KRLI
- Malta Bend, Missouri; United States;
- Broadcast area: Kansas City, Missouri
- Frequency: 103.9 MHz
- Branding: KRLI Country

Programming
- Format: Classic Country

Ownership
- Owner: Miles Carter; (Carter Media LLC);
- Sister stations: KROL, KMZU

Technical information
- Licensing authority: FCC
- Facility ID: 42384
- Class: C2
- ERP: 12,000 watts
- HAAT: 284 meters
- Transmitter coordinates: 39°21′59″N 93°24′12″W﻿ / ﻿39.36639°N 93.40333°W

Links
- Public license information: Public file; LMS;
- Webcast: TuneInRadio
- Website: krlicountry.com

= KRLI =

KRLI (103.9 FM) is a radio station broadcasting a Classic Country format.
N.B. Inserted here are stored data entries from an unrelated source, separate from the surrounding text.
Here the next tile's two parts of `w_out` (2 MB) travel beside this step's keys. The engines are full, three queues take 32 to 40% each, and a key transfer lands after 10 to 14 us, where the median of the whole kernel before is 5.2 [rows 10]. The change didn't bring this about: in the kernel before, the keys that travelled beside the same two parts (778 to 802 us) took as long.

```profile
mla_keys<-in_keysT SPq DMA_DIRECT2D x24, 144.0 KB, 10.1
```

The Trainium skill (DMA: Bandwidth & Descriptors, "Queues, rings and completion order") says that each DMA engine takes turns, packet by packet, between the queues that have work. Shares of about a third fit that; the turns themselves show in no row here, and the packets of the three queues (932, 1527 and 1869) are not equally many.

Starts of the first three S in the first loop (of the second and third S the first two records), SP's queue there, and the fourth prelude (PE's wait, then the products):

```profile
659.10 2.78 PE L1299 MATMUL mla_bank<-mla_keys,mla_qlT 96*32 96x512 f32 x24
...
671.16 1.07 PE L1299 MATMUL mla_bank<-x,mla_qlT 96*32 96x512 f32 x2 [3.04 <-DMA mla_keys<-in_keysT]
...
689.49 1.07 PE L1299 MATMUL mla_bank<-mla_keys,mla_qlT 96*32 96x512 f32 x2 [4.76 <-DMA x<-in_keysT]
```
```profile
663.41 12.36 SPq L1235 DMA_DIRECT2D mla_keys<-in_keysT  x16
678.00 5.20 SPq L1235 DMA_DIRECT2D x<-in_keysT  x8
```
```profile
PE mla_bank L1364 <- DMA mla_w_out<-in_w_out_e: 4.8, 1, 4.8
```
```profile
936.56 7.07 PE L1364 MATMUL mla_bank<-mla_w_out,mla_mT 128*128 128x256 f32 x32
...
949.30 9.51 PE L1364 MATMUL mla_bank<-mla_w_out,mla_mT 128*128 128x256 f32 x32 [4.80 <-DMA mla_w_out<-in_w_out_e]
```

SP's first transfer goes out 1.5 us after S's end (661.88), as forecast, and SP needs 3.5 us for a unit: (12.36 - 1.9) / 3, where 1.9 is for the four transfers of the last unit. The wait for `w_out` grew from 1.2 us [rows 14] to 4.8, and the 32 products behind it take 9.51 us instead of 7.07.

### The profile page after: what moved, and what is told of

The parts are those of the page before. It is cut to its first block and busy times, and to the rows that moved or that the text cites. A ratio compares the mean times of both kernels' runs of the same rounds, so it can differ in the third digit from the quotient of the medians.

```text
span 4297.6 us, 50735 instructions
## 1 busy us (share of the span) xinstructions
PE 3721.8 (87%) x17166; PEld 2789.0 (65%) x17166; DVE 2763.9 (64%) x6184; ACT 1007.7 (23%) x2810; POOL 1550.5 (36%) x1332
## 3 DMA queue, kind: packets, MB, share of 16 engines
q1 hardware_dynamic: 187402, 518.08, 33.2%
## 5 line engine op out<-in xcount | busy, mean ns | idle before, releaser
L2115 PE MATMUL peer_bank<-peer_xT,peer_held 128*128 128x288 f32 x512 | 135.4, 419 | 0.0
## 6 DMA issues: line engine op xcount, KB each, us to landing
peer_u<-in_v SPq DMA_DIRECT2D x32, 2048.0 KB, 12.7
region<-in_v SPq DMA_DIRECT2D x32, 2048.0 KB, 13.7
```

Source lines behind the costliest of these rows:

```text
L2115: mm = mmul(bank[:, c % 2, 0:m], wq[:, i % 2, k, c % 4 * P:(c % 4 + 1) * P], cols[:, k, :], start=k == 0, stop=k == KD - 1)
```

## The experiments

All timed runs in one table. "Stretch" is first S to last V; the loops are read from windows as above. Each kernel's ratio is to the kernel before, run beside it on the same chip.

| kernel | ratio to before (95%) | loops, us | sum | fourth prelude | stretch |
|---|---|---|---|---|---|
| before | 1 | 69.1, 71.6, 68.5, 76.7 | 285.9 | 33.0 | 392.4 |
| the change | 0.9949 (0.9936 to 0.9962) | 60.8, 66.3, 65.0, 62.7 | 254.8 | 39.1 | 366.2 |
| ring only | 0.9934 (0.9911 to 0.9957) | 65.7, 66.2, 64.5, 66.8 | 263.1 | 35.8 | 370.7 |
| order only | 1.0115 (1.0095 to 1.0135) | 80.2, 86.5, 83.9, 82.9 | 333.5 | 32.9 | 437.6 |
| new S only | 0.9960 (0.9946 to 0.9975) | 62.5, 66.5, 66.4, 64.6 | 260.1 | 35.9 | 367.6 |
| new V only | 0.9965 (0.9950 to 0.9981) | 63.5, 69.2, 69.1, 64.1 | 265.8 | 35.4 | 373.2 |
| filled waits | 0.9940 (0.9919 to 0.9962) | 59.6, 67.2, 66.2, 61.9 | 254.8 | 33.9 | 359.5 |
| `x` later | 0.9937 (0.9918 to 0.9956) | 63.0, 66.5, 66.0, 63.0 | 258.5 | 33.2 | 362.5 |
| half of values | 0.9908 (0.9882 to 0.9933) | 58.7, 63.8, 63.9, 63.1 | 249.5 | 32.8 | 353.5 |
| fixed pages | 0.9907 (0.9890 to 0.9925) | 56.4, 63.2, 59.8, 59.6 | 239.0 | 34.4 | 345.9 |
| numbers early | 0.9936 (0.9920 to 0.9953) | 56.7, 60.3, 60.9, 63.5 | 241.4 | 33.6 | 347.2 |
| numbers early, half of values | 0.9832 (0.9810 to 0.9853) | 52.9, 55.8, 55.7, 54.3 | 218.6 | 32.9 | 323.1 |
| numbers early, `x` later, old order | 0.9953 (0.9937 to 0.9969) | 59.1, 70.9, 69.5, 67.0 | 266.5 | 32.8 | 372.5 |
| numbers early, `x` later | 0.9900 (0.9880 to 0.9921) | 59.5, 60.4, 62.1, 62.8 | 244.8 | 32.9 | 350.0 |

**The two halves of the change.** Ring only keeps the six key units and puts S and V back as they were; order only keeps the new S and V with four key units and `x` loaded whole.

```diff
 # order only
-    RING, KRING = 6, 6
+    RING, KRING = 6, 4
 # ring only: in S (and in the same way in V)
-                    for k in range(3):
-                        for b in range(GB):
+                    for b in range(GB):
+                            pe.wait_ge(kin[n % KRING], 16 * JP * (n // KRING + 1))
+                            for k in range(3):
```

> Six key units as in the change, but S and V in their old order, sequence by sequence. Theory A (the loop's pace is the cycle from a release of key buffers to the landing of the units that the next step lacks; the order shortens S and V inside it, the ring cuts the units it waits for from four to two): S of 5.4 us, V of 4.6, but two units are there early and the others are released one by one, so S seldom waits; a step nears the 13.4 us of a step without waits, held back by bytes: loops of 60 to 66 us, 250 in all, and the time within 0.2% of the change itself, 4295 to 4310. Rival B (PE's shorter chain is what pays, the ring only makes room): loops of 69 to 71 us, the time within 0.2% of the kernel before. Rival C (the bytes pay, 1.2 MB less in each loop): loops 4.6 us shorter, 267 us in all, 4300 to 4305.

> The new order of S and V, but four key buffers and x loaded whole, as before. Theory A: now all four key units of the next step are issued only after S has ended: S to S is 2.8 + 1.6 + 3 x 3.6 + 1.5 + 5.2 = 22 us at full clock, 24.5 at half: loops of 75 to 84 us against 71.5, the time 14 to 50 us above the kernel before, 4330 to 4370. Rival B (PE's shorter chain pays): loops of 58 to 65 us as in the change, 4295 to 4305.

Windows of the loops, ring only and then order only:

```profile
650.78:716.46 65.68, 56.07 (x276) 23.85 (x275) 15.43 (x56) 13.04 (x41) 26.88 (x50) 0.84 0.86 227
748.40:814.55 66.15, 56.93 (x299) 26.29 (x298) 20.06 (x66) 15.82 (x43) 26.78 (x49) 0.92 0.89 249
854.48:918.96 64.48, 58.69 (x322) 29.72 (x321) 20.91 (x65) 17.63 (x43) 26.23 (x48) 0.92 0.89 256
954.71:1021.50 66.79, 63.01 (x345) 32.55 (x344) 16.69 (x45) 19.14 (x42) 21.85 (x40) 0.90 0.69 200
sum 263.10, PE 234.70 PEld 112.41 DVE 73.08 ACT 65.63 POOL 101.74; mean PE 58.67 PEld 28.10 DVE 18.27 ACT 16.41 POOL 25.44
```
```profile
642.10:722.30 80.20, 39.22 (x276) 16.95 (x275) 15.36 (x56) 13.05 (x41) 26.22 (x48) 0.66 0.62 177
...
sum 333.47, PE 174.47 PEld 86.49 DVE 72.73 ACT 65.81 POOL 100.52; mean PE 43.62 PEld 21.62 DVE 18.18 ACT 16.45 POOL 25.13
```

Licensed to Malta Bend, Missouri, United States, the station is currently owned by Miles Carter, through licensee Carter Media LLC.

During the 2000s, the station carried a Middle of the Road/Oldies format. In June 2012, the station changed from Adult Standards to Contemporary Hit Radio and branded itself "103.9 The Grenade". On June 16, 2013, KRLI changed their format from Contemporary Hit Radio to Classic country.